ACTIVITY
Please write out the records exactly.

*** Opening INFORMATION SHOWN ***

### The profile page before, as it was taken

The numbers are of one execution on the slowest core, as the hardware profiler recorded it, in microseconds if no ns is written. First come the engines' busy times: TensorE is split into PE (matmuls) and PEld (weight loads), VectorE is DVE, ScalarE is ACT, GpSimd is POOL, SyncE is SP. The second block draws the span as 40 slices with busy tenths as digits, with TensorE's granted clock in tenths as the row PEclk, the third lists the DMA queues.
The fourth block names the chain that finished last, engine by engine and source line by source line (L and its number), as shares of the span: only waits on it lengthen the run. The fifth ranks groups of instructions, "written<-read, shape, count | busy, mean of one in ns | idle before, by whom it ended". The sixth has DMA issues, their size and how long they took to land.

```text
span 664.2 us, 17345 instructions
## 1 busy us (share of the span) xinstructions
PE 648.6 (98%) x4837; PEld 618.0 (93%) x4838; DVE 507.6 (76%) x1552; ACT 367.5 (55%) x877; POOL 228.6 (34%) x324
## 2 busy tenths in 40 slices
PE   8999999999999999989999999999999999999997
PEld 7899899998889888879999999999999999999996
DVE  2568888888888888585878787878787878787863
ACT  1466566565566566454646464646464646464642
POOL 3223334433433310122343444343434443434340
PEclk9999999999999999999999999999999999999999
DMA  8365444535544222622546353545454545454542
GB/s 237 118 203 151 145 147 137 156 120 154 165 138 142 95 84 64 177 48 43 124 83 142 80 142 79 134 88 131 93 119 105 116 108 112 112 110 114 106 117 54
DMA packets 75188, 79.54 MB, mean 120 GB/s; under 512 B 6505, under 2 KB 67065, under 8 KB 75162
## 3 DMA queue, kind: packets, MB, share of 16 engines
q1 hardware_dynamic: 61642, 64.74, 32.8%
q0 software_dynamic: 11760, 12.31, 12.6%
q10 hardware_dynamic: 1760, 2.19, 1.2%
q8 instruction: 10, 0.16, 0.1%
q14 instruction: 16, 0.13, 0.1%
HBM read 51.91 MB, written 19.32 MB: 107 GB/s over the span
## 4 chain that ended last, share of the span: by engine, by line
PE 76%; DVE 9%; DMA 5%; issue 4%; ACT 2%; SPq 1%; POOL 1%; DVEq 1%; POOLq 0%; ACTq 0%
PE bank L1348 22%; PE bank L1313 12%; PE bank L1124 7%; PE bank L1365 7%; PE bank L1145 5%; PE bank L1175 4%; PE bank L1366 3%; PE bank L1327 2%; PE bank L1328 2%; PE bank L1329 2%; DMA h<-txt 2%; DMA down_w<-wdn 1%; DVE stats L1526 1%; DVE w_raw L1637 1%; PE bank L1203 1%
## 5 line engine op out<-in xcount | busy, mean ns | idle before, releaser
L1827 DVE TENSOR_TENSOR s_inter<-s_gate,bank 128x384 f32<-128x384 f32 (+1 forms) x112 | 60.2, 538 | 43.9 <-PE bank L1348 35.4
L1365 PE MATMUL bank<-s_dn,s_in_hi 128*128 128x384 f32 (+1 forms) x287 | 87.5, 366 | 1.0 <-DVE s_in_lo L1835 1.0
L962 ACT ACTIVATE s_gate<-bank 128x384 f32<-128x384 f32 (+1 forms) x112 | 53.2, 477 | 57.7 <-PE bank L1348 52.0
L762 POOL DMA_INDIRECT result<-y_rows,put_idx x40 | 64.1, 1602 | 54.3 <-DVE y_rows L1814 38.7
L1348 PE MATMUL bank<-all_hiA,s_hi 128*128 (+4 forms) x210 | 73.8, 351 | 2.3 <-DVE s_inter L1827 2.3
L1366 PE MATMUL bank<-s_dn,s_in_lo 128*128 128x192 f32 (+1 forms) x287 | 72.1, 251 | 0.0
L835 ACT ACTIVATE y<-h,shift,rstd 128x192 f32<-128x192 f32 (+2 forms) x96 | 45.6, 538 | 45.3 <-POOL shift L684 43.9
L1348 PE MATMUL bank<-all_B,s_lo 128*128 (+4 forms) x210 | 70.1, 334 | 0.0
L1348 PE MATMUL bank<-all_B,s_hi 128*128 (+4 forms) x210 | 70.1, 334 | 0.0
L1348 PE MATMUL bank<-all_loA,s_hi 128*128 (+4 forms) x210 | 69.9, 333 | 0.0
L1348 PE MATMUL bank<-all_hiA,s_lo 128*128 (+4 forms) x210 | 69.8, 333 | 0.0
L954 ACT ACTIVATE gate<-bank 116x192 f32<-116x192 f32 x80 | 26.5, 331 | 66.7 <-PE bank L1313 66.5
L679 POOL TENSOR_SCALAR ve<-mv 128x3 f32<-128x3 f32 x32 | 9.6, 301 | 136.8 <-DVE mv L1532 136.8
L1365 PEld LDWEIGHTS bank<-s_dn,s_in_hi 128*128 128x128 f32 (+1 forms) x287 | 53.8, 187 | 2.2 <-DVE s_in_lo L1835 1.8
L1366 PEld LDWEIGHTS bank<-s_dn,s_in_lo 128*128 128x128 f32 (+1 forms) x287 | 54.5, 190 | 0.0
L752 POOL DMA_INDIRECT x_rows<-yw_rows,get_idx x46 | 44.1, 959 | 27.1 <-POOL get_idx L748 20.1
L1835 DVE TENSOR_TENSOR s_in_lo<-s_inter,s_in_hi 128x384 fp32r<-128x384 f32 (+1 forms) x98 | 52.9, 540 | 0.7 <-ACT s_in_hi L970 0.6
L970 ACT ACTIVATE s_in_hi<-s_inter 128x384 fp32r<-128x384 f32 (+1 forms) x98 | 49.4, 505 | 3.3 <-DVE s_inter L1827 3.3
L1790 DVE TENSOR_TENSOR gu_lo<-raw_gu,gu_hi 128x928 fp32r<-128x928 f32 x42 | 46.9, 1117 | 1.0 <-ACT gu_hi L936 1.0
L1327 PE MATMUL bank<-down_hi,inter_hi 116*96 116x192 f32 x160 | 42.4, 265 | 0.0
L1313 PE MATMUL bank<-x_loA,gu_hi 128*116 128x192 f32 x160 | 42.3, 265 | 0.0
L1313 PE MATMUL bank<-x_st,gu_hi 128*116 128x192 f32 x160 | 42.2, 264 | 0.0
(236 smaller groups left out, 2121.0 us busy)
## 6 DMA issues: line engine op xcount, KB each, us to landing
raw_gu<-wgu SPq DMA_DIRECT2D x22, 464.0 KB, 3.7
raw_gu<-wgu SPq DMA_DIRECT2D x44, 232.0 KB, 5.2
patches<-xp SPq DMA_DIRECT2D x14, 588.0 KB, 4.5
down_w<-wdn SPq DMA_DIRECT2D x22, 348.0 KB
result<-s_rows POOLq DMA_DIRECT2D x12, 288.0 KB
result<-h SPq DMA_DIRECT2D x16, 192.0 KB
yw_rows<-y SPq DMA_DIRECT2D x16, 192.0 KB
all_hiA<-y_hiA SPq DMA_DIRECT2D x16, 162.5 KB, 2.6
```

*** Closing INFORMATION SHOWN ***

RESPONSE
### The profile page before, as it was taken

The numbers are of one execution on the slowest core, as the hardware profiler recorded it, in microseconds if no ns is written. First come the engines' busy times: TensorE is split into PE (matmuls) and PEld (weight loads), VectorE is DVE, ScalarE is ACT, GpSimd is POOL, SyncE is SP. The second block draws the span as 40 slices with busy tenths as digits, with TensorE's granted clock in tenths as the row PEclk, the third lists the DMA queues.
The fourth block names the chain that finished last, engine by engine and source line by source line (L and its number), as shares of the span: only waits on it lengthen the run. The fifth ranks groups of instructions, "written<-read, shape, count | busy, mean of one in ns | idle before, by whom it ended". The sixth has DMA issues, their size and how long they took to land.

```text
span 664.2 us, 17345 instructions
## 1 busy us (share of the span) xinstructions
PE 648.6 (98%) x4837; PEld 618.0 (93%) x4838; DVE 507.6 (76%) x1552; ACT 367.5 (55%) x877; POOL 228.6 (34%) x324
## 2 busy tenths in 40 slices
PE   8999999999999999989999999999999999999997
PEld 7899899998889888879999999999999999999996
DVE  2568888888888888585878787878787878787863
ACT  1466566565566566454646464646464646464642
POOL 3223334433433310122343444343434443434340
PEclk9999999999999999999999999999999999999999
DMA  8365444535544222622546353545454545454542
GB/s 237 118 203 151 145 147 137 156 120 154 165 138 142 95 84 64 177 48 43 124 83 142 80 142 79 134 88 131 93 119 105 116 108 112 112 110 114 106 117 54
DMA packets 75188, 79.54 MB, mean 120 GB/s; under 512 B 6505, under 2 KB 67065, under 8 KB 75162
## 3 DMA queue, kind: packets, MB, share of 16 engines
q1 hardware_dynamic: 61642, 64.74, 32.8%
q0 software_dynamic: 11760, 12.31, 12.6%
q10 hardware_dynamic: 1760, 2.19, 1.2%
q8 instruction: 10, 0.16, 0.1%
q14 instruction: 16, 0.13, 0.1%
HBM read 51.91 MB, written 19.32 MB: 107 GB/s over the span
## 4 chain that ended last, share of the span: by engine, by line
PE 76%; DVE 9%; DMA 5%; issue 4%; ACT 2%; SPq 1%; POOL 1%; DVEq 1%; POOLq 0%; ACTq 0%
PE bank L1348 22%; PE bank L1313 12%; PE bank L1124 7%; PE bank L1365 7%; PE bank L1145 5%; PE bank L1175 4%; PE bank L1366 3%; PE bank L1327 2%; PE bank L1328 2%; PE bank L1329 2%; DMA h<-txt 2%; DMA down_w<-wdn 1%; DVE stats L1526 1%; DVE w_raw L1637 1%; PE bank L1203 1%
## 5 line engine op out<-in xcount | busy, mean ns | idle before, releaser
L1827 DVE TENSOR_TENSOR s_inter<-s_gate,bank 128x384 f32<-128x384 f32 (+1 forms) x112 | 60.2, 538 | 43.9 <-PE bank L1348 35.4
L1365 PE MATMUL bank<-s_dn,s_in_hi 128*128 128x384 f32 (+1 forms) x287 | 87.5, 366 | 1.0 <-DVE s_in_lo L1835 1.0
L962 ACT ACTIVATE s_gate<-bank 128x384 f32<-128x384 f32 (+1 forms) x112 | 53.2, 477 | 57.7 <-PE bank L1348 52.0
L762 POOL DMA_INDIRECT result<-y_rows,put_idx x40 | 64.1, 1602 | 54.3 <-DVE y_rows L1814 38.7
L1348 PE MATMUL bank<-all_hiA,s_hi 128*128 (+4 forms) x210 | 73.8, 351 | 2.3 <-DVE s_inter L1827 2.3
L1366 PE MATMUL bank<-s_dn,s_in_lo 128*128 128x192 f32 (+1 forms) x287 | 72.1, 251 | 0.0
L835 ACT ACTIVATE y<-h,shift,rstd 128x192 f32<-128x192 f32 (+2 forms) x96 | 45.6, 538 | 45.3 <-POOL shift L684 43.9
L1348 PE MATMUL bank<-all_B,s_lo 128*128 (+4 forms) x210 | 70.1, 334 | 0.0
L1348 PE MATMUL bank<-all_B,s_hi 128*128 (+4 forms) x210 | 70.1, 334 | 0.0
L1348 PE MATMUL bank<-all_loA,s_hi 128*128 (+4 forms) x210 | 69.9, 333 | 0.0
L1348 PE MATMUL bank<-all_hiA,s_lo 128*128 (+4 forms) x210 | 69.8, 333 | 0.0
L954 ACT ACTIVATE gate<-bank 116x192 f32<-116x192 f32 x80 | 26.5, 331 | 66.7 <-PE bank L1313 66.5
L679 POOL TENSOR_SCALAR ve<-mv 128x3 f32<-128x3 f32 x32 | 9.6, 301 | 136.8 <-DVE mv L1532 136.8
L1365 PEld LDWEIGHTS bank<-s_dn,s_in_hi 128*128 128x128 f32 (+1 forms) x287 | 53.8, 187 | 2.2 <-DVE s_in_lo L1835 1.8
L1366 PEld LDWEIGHTS bank<-s_dn,s_in_lo 128*128 128x128 f32 (+1 forms) x287 | 54.5, 190 | 0.0
L752 POOL DMA_INDIRECT x_rows<-yw_rows,get_idx x46 | 44.1, 959 | 27.1 <-POOL get_idx L748 20.1
L1835 DVE TENSOR_TENSOR s_in_lo<-s_inter,s_in_hi 128x384 fp32r<-128x384 f32 (+1 forms) x98 | 52.9, 540 | 0.7 <-ACT s_in_hi L970 0.6
L970 ACT ACTIVATE s_in_hi<-s_inter 128x384 fp32r<-128x384 f32 (+1 forms) x98 | 49.4, 505 | 3.3 <-DVE s_inter L1827 3.3
L1790 DVE TENSOR_TENSOR gu_lo<-raw_gu,gu_hi 128x928 fp32r<-128x928 f32 x42 | 46.9, 1117 | 1.0 <-ACT gu_hi L936 1.0
L1327 PE MATMUL bank<-down_hi,inter_hi 116*96 116x192 f32 x160 | 42.4, 265 | 0.0
L1313 PE MATMUL bank<-x_loA,gu_hi 128*116 128x192 f32 x160 | 42.3, 265 | 0.0
L1313 PE MATMUL bank<-x_st,gu_hi 128*116 128x192 f32 x160 | 42.2, 264 | 0.0
(236 smaller groups left out, 2121.0 us busy)
## 6 DMA issues: line engine op xcount, KB each, us to landing
raw_gu<-wgu SPq DMA_DIRECT2D x22, 464.0 KB, 3.7
raw_gu<-wgu SPq DMA_DIRECT2D x44, 232.0 KB, 5.2
patches<-xp SPq DMA_DIRECT2D x14, 588.0 KB, 4.5
down_w<-wdn SPq DMA_DIRECT2D x22, 348.0 KB
result<-s_rows POOLq DMA_DIRECT2D x12, 288.0 KB
result<-h SPq DMA_DIRECT2D x16, 192.0 KB
yw_rows<-y SPq DMA_DIRECT2D x16, 192.0 KB
all_hiA<-y_hiA SPq DMA_DIRECT2D x16, 162.5 KB, 2.6
```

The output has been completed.